One of Google’s artificial intelligence projects, a natural language processing system called BERT, has been deployed in several areas, including the search engine itself. However, research into BERT has shown that the AI system seems to be picking up biases based on where it sources its data from. Primarily among these were gender biases based on professions and an inability to recognize female pronouns, suggesting that historically, the English language has had a distinct bias towards men.
Historical Data from Decades Ago
BERT’s training dealt with consuming a large amount of printed material that covered material as far back as researchers could offer. The AI’s systems developed a particular view of the language based on the way writing was done over decades. As a result, BERT was able to process language just as efficiently as a human being. The only caveat was that the AI’s system had a bias that was built into the language. Researchers into AI have been aware of the biases introduced when training AI on large volumes of data, and Google addressed the problem, stating they were taking the necessary measures to address it.
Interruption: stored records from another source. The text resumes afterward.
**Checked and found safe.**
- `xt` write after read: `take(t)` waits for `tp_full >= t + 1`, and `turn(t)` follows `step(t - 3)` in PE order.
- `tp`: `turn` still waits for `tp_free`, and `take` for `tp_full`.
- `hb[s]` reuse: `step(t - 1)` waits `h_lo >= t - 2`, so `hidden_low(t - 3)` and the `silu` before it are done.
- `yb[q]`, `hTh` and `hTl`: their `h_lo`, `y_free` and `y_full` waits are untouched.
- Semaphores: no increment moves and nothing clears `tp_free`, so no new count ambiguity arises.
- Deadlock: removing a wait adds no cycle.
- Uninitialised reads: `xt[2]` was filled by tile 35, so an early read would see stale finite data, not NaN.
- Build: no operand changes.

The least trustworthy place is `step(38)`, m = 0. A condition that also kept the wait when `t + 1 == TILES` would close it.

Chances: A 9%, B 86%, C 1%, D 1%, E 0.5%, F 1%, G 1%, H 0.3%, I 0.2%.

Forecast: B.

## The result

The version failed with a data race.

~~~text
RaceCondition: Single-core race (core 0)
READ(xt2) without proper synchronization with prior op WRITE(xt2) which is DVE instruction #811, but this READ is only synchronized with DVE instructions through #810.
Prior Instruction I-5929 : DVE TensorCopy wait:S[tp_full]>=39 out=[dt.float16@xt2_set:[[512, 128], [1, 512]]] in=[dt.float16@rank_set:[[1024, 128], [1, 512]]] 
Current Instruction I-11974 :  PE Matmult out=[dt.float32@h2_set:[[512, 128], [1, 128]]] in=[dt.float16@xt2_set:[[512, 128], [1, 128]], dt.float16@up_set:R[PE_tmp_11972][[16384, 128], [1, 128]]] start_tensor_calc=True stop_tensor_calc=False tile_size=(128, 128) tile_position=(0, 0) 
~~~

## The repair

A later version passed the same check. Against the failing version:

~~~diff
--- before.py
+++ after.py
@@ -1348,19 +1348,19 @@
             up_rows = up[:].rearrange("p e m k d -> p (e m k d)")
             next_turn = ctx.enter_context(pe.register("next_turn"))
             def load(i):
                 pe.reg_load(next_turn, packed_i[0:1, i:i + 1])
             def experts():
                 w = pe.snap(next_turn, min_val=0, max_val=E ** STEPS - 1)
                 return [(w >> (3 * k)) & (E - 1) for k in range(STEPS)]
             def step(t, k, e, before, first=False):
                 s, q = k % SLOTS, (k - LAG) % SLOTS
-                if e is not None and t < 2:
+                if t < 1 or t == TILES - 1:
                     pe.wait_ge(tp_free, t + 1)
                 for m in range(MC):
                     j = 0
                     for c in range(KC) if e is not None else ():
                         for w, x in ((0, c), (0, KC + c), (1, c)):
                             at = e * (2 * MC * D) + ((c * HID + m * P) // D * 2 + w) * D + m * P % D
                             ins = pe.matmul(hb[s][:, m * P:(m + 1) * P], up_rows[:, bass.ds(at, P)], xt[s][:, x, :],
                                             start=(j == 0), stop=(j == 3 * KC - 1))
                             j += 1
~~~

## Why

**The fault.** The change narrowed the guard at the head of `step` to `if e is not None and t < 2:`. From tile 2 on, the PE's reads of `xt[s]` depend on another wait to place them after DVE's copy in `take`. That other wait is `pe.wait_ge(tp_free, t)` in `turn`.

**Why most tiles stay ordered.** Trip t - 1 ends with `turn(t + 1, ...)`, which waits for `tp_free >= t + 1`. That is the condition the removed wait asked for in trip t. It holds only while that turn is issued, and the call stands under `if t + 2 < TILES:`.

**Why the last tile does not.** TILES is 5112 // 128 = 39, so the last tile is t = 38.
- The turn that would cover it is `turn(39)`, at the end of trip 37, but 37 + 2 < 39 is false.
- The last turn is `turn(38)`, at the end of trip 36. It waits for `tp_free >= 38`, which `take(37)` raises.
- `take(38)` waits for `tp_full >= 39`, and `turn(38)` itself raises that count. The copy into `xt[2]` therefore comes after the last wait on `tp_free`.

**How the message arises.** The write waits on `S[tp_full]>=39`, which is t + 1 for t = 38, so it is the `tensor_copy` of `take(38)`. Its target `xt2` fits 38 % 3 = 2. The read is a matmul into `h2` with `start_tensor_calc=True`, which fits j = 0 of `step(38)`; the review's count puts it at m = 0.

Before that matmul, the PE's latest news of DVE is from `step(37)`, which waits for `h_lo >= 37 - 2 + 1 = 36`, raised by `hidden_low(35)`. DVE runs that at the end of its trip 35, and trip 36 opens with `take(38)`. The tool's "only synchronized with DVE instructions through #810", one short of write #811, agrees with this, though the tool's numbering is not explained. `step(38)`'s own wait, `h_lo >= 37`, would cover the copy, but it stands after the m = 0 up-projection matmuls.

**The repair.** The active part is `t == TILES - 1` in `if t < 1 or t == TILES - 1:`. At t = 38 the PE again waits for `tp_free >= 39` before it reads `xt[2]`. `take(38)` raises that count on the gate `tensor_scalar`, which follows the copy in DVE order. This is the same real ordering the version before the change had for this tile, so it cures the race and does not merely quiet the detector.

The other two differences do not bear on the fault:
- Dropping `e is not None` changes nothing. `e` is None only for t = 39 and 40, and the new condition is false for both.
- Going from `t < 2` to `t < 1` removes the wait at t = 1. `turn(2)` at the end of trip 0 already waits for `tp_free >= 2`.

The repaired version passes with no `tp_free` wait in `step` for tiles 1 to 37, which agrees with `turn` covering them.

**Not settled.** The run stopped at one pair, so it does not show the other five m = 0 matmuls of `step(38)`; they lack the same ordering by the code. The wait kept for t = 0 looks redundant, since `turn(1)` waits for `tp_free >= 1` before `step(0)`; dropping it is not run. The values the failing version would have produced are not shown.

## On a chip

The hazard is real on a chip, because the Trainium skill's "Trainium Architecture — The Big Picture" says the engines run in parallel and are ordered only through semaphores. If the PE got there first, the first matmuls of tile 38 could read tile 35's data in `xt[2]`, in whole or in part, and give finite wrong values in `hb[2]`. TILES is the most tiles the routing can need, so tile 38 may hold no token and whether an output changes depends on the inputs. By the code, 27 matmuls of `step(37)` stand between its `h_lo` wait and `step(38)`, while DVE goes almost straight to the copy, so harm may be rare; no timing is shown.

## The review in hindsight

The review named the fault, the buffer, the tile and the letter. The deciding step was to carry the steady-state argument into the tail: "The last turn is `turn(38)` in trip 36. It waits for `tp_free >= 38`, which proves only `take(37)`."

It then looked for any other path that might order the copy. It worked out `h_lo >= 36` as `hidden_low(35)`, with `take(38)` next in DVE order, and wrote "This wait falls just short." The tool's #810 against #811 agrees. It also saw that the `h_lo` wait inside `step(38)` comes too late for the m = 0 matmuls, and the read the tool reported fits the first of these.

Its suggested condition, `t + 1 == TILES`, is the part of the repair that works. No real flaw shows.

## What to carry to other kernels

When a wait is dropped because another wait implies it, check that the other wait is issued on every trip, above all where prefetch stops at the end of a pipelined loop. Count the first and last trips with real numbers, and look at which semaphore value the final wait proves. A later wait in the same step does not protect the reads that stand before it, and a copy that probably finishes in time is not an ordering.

Complex Systems Make it Hard to Predict
While language scholars are aware of the unspoken bias that exists in the language, it was unclear how BERT automatically adopted the same bias. The only explanation that seemed plausible was that the writing itself was to blame. Complex systems like BERT are unpredictable in how they process and output data. Director of Science at Primer, a San Francisco startup that deals with Natural Language Processing, says that BERT is indeed a game-changer, but that researchers need to approach the AI along the same lines as a biologist would deal with studying how a cell performs its functions. By figuring out how the AI sees things and processes them, these researchers stand a better chance of picking up on the biases within the language that are communicated to the language processing systems of the AI.